Labeling, pulse chase and co-immunoprecipitation were performed as in Halenius et al., 2011 except that protein A agarose (Merck Millipore) was used instead of protein-A–sepharose. Precipitated proteins were then eluted from the agarose beads by boiling in 50 µl denaturation buffer (1% SDS, 2 mM DTT) at 95°C for 10 min. Samples were cooled on ice, and SDS was neutralized with a 20-fold volume (1 ml) of 0.1% Triton X-100 in PBS. Samples were centrifuged at 1000 g for 10 min, and 900 µl were transferred to protein-A–agarose beads prebound to the respective antibody for the re-immunoprecipitation and incubated for 1 h at 4°C rotating. The beads were washed twice in PBS with 0.1% Triton X-100, and precipitated proteins were eluted by boiling in 20 µl denaturation buffer at 95°C for 5 min for SDS-PAGE.

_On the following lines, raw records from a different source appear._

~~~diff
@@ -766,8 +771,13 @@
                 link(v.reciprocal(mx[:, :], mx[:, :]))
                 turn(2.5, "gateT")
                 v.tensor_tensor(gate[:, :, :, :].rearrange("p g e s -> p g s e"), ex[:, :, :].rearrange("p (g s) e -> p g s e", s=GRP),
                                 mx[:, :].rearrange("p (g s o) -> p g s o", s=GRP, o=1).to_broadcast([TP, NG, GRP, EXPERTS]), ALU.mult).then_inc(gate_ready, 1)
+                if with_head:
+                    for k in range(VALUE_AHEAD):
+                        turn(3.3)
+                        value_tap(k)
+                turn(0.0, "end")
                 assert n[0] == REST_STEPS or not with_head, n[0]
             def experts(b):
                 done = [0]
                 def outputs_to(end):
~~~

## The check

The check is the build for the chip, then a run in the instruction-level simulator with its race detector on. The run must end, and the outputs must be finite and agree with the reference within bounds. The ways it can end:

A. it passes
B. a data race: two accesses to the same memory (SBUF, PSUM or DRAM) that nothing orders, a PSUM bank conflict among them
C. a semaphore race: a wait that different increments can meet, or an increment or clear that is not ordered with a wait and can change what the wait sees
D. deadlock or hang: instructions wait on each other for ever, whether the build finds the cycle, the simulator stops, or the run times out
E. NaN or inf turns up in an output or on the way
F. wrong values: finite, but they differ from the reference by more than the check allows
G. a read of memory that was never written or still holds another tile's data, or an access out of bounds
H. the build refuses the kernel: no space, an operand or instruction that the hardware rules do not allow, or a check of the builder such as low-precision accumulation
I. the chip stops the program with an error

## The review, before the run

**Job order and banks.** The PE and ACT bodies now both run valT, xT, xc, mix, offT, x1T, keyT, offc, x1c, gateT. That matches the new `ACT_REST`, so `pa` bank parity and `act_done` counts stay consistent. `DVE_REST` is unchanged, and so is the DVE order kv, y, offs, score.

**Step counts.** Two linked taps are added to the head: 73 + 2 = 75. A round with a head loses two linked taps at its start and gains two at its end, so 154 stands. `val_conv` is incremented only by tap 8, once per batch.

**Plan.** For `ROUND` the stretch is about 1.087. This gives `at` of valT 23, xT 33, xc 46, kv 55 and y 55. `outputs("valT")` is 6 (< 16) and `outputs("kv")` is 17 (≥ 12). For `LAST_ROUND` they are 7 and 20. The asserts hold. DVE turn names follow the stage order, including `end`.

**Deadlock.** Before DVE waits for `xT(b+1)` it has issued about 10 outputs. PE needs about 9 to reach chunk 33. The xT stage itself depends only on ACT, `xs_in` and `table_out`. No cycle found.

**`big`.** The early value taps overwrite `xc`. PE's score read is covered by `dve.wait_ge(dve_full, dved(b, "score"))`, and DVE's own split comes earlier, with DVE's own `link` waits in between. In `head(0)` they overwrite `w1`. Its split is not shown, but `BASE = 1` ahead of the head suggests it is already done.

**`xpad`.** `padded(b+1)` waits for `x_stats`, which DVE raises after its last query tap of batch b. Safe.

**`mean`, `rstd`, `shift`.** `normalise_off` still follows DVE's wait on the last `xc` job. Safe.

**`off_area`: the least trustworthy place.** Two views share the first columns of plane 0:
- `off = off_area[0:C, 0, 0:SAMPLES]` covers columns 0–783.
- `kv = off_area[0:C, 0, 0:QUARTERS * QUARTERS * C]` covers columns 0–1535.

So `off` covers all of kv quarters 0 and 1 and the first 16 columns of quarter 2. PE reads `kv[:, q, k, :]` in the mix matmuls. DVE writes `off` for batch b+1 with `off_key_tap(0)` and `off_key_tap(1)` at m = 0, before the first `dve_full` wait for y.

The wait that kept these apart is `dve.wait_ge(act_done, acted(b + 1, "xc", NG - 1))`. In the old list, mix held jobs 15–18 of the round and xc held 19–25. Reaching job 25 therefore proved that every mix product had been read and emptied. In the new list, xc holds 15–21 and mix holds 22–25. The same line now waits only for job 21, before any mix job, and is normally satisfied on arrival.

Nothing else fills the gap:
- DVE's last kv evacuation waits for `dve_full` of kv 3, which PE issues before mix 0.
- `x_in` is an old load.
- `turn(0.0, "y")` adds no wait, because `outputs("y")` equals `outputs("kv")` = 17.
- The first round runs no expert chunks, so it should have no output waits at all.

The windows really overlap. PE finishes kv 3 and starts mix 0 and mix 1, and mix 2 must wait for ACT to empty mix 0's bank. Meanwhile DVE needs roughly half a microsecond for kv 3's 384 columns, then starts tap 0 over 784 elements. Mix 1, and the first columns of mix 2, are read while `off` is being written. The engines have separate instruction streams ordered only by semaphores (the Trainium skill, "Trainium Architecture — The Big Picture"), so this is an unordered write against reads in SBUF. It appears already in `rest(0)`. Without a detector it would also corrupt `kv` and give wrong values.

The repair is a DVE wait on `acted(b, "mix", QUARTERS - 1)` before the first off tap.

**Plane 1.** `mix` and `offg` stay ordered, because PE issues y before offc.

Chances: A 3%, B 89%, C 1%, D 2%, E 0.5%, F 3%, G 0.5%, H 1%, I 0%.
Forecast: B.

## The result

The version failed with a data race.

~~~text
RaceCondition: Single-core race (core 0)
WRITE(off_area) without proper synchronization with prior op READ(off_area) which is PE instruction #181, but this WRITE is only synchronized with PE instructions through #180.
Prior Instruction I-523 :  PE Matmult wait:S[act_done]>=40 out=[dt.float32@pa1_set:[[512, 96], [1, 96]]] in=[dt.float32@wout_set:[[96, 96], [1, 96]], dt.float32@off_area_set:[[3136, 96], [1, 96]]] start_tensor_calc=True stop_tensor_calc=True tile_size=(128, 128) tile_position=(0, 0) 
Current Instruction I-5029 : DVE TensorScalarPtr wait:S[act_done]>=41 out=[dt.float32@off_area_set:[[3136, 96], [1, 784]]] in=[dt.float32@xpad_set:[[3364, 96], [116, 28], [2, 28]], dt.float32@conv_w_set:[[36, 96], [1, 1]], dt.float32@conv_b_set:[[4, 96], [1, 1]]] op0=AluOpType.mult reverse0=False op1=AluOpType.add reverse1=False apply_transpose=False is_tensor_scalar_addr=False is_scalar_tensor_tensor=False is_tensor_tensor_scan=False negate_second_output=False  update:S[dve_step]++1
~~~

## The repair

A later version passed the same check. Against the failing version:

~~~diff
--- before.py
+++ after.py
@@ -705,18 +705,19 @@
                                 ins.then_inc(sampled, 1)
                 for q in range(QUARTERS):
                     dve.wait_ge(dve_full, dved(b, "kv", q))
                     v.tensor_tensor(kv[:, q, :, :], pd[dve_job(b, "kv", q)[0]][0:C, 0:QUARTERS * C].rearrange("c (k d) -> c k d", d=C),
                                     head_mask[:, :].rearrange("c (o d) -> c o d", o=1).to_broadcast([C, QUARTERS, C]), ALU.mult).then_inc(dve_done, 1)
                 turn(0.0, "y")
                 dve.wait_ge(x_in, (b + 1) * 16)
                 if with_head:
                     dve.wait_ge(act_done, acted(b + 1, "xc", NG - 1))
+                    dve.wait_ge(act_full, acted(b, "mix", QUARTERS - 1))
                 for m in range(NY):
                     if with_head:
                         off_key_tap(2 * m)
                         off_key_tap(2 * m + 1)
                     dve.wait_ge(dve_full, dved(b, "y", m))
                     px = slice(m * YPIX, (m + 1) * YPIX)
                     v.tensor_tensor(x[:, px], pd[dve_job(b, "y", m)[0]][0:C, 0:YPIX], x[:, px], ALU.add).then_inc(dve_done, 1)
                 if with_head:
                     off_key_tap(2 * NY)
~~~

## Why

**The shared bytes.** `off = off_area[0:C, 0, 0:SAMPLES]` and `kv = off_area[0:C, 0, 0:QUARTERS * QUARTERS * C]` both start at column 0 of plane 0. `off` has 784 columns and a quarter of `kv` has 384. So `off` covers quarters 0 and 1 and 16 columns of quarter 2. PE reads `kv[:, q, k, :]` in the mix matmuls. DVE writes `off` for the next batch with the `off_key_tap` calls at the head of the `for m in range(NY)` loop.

We would like to thank Hartmut Hengel for advice on the project and the manuscript; Constanze Wiek and Helmut Hanenberg for the retroviral expression system; Peter Reinink for computational biology support; those mentioned in the Materials and Methods and Hesso Farhan for donating reagents; Uschi Wellbrock for excellent technical assistance; and Ina Huppertz, Maria Bottermann, Andrei Iosif S¸mid, and Florin Tudor Ilca for preparatory and additional laboratory work on the project.